I need a queue of notification for each server that contains commands “work on this file”, “stop working on this file”. With a Versionstamped key, this looks trivial to do.
(..., "server_workqueue", SERVER_ID) = #### // <-- watched key
(..., "server_workqueue", SERVER_ID, <Versionstamp>) = 'Please work on file UserX_Y.mp4`
(..., "server_workqueue", SERVER_ID, <Versionstamp>) = 'Stop working on file UserX_Y.mp4 !!!`
My fear is that if the server crashes or freeze for whatever reason, I could end up sending many messages to the queue, and with nobody to consume them, I could leak a lot of keys in there (until the server restarts or is declared dead and the queue is purge).
Also, how to I handle the case when a server is frozen, I push a command “start working on file 1”, more commands for files 2 to N, and then queue a work item “abort working on file 1”. When the server unfreeze, it will see the first command, start working on file 1, even though later in the queue, there is a stop order.
How can I construct a command queue that allows cancelling commands, without requiring the consumer to read the entire queue before processing commands?
Failure Detection
I also need to be able to handle failure of a worker. In my case, I don’t need to handle retrying a work item, since the file was on the same server that crashed and won’t be available anyway. I just need to skip over to the next item in the queue that is on a different server.
I’m not sure how I can achieve this without having another set of servers that monitor the health of the workers. I would like to be able to do this in a distributed fashion, with a set of servers that periodically “check” the state of the other servers, and can detect deadlock/failures and intervene.
My idea is that each server would periodically update a “keep alive” key, as well as store somewhere the list of work items that it is working on, like (..., TIMESTAMP, SERVER_ID) = ""

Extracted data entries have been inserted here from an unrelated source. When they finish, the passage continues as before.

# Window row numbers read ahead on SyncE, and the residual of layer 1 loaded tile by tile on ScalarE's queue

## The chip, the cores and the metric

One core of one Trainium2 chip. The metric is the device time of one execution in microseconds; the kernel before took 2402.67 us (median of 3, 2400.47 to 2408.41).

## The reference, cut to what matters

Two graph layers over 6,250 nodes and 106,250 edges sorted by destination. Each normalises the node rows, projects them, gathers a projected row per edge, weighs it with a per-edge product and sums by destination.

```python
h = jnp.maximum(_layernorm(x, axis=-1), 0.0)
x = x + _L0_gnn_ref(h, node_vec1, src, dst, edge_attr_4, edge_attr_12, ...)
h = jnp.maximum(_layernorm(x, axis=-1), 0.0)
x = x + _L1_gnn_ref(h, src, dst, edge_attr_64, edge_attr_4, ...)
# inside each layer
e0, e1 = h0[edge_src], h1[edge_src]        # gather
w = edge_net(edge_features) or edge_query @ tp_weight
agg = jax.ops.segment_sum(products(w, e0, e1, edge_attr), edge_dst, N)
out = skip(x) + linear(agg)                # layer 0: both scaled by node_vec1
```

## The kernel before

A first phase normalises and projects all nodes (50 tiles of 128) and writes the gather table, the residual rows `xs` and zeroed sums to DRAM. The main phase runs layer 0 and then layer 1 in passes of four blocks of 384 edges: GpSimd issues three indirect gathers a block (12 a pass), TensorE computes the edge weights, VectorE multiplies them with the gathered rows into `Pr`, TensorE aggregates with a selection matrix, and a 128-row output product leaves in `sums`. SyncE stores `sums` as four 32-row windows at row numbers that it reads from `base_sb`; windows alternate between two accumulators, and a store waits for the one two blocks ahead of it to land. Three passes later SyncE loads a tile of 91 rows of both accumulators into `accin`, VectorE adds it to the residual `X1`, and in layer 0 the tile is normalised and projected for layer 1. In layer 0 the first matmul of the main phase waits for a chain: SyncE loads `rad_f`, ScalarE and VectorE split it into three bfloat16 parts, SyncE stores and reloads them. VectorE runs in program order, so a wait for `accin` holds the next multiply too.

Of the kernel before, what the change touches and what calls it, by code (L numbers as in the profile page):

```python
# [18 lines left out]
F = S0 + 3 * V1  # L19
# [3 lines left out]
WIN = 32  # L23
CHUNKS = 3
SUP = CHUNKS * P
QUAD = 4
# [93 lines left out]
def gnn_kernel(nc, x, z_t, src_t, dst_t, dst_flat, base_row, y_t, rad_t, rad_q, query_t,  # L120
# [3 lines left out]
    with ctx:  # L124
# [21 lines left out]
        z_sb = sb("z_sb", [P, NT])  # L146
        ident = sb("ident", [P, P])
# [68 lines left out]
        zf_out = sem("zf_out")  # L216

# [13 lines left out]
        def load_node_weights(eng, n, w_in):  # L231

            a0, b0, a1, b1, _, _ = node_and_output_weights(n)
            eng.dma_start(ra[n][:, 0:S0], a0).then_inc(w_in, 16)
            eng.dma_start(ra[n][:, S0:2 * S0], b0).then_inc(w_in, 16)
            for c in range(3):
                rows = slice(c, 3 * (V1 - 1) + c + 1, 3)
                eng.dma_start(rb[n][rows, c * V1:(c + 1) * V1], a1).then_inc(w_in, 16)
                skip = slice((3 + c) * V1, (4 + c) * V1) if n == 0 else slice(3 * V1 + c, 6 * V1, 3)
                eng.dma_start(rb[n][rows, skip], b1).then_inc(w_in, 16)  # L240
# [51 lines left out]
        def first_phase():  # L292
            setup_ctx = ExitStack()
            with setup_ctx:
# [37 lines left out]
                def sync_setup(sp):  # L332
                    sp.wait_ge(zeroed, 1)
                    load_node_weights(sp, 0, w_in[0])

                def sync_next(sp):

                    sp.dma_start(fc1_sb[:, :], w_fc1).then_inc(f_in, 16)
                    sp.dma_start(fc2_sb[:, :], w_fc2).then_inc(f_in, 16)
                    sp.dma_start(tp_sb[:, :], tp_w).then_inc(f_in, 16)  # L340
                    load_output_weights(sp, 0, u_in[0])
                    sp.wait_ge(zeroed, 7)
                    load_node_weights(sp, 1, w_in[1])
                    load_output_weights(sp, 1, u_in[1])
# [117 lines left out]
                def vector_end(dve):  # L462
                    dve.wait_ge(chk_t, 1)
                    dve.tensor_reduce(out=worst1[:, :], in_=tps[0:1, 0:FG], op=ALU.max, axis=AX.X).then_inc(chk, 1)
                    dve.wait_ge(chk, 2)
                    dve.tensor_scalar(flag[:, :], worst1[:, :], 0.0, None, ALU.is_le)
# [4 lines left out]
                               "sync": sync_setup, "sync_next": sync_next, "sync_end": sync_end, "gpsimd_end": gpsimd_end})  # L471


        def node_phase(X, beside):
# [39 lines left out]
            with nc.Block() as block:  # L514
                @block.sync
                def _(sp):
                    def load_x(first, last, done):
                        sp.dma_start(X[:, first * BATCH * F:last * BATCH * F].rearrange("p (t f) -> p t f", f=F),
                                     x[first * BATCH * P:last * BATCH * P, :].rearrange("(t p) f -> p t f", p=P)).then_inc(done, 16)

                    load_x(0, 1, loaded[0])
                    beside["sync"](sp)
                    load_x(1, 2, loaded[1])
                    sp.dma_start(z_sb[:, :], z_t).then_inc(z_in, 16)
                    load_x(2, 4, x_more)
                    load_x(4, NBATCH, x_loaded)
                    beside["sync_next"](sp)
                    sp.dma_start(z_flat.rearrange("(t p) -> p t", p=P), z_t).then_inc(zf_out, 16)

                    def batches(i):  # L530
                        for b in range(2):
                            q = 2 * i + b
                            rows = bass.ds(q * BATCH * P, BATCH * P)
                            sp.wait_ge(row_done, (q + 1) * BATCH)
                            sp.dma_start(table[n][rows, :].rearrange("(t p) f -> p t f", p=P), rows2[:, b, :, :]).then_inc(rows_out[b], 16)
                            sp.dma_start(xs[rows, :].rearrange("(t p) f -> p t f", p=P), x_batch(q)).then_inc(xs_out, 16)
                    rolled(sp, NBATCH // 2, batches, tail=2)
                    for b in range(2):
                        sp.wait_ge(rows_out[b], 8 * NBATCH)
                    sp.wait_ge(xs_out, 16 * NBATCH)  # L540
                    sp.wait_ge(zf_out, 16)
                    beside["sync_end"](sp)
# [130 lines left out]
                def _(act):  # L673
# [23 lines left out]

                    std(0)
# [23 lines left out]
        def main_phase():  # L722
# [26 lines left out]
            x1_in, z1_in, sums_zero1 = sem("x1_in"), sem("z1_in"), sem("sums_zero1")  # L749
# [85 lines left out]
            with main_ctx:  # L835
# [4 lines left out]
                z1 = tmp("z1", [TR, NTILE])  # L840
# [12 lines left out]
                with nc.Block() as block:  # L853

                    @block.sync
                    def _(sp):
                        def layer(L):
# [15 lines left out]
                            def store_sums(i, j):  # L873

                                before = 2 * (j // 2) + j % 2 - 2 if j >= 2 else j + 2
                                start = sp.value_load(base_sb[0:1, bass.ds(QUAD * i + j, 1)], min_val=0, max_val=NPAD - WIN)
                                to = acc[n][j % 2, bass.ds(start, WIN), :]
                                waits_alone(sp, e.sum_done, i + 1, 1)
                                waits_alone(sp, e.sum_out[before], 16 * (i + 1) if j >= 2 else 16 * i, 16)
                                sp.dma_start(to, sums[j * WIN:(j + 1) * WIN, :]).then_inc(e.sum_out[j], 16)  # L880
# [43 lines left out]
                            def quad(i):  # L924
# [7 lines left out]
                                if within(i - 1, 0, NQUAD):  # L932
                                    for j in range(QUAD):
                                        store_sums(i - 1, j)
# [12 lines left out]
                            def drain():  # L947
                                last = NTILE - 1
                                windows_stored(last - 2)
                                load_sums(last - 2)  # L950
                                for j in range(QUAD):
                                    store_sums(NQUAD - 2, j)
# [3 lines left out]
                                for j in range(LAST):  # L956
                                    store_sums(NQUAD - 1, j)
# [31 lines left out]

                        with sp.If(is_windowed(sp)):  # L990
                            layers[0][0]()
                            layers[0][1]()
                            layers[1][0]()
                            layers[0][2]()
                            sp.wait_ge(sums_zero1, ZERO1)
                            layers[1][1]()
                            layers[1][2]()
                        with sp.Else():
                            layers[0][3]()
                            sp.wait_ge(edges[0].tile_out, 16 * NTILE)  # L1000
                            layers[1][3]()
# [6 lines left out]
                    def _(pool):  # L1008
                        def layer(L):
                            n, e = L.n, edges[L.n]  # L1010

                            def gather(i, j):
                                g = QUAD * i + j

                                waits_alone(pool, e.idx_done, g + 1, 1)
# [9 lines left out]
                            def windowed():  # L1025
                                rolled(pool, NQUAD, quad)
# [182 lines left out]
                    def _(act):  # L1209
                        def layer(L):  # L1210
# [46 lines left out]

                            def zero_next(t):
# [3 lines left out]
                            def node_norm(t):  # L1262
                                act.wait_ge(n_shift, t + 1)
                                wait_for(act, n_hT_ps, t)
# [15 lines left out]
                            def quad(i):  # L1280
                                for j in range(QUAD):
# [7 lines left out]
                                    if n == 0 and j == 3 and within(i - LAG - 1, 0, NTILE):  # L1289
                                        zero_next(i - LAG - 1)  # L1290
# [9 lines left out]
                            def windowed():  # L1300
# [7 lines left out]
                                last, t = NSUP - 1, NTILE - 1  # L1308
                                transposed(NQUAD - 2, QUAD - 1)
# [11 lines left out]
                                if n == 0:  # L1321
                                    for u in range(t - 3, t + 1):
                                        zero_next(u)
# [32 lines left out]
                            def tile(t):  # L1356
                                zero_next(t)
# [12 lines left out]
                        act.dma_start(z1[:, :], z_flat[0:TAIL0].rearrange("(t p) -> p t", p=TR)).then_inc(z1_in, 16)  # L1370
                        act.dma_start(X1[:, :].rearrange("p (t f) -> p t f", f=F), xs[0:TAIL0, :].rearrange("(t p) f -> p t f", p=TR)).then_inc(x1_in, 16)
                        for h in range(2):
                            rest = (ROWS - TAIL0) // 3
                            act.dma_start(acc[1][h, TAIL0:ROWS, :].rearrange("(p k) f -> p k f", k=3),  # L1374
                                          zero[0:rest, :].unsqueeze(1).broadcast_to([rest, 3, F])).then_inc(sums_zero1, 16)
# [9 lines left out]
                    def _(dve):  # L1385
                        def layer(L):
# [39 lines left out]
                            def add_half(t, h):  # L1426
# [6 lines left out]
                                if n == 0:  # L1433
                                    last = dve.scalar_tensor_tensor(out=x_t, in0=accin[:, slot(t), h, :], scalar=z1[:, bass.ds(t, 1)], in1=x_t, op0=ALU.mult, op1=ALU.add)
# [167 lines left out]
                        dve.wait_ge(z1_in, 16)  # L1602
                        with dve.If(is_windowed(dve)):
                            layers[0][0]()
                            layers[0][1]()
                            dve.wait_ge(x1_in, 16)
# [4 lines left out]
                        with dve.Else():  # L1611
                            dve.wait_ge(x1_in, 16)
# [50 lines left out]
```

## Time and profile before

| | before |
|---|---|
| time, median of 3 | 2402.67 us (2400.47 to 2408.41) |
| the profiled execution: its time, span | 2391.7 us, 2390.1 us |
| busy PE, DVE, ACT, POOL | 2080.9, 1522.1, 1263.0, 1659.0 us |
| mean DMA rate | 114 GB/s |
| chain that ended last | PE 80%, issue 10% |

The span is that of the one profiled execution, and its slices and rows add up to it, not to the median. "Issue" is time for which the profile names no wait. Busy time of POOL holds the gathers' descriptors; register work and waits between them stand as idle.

. Every polling_interval / 2, the server would clear this key, and create a new one. Now, “checkers” would get_range(begin: (..., 0), end (..., NOW))
, and all results would be server that have died.

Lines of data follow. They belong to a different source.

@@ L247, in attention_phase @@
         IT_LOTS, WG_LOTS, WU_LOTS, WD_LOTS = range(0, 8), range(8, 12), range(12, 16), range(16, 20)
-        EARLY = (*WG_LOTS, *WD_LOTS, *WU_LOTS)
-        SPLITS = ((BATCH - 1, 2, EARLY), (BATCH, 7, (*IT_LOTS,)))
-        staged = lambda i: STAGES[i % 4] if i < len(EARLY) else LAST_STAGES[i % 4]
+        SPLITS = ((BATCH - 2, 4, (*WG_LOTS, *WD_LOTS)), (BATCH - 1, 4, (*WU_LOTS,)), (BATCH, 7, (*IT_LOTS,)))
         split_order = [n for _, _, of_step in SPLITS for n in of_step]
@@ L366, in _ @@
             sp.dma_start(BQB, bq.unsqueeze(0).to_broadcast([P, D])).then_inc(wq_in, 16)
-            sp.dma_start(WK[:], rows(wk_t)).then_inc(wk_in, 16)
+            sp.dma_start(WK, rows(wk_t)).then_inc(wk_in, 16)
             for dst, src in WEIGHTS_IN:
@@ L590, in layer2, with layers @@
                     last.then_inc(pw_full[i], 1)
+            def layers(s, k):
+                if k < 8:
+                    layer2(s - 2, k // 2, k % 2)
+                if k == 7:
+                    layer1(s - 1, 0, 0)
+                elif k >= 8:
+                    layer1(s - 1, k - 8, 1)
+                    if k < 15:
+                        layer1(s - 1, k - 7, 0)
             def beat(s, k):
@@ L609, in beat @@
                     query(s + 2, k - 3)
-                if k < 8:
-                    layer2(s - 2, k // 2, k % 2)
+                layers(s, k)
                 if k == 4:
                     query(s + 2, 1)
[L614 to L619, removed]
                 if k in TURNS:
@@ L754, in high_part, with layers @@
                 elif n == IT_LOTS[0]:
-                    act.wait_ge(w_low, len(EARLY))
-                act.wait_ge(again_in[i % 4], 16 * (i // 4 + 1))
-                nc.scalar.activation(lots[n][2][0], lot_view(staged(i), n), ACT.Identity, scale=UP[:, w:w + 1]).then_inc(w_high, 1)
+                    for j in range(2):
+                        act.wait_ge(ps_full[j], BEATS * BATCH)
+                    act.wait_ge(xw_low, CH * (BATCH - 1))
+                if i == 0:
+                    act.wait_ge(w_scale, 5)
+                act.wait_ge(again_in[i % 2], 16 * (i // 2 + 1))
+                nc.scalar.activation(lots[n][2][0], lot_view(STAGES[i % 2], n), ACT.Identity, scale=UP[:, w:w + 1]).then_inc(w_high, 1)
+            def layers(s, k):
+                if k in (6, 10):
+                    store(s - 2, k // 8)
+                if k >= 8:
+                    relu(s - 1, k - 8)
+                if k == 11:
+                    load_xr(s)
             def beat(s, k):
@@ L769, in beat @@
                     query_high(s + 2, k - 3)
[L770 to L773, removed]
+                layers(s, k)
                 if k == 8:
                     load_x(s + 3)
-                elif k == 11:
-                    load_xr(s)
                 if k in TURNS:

(..., "server_watchdog", <SECONDS_SINCE_EPOCH>, SERVER_ID) = ''
(..., "server_tasks", <SERVER_ID>, <FILE_ID>) = 'started at TS, currently at X%'
I think that even if multiple servers do the same check, they would not stomp on each other (at worse, they would conflict).
Question #3: is this the best approach, or are there any simpler solutions?
Performance of Watches
Watches are created on the client, and there is a max numbers of them per database handle. Right now, I only need one key per server, so I don’t think I’ll have issues there.
But watches are also handled by the storage actors, which as an AsyncMap<Key>
which contains all the keys that are watched somewhere. Looking at the code, each Set or ClearRange mutation must check this map for a watch (and trigger it if found).
Since all my watched server keys will be in the same subspace, it is highly probably that they will be in the same shard (or maybe across two shards), so handled by the same storage node.
Question #4: Will this impact negatively that storage node if it has a lot of keys in the AsyncMap? The current implementation uses std::map
, but I don’t know what is algorithm complexity looks like. Does this scale to thousands / tens of thousands of watch? It is queries for every key mutate in the shards handled by the storage node, so even if it is O(1) it would become O(N) for inserting N keys in the db…
Looking at the code, I’m not sure what happens when using double/triple redundancy. If a watch is set on a key that is replicated on 3 storage nodes, are the 3 nodes all checking the same watch? Or only one of them check all the watches? Or the watches are load balanced across the 3 storage nodes?
What happens when a storage node dies/restarts? Or if the shard is moved somewhere else?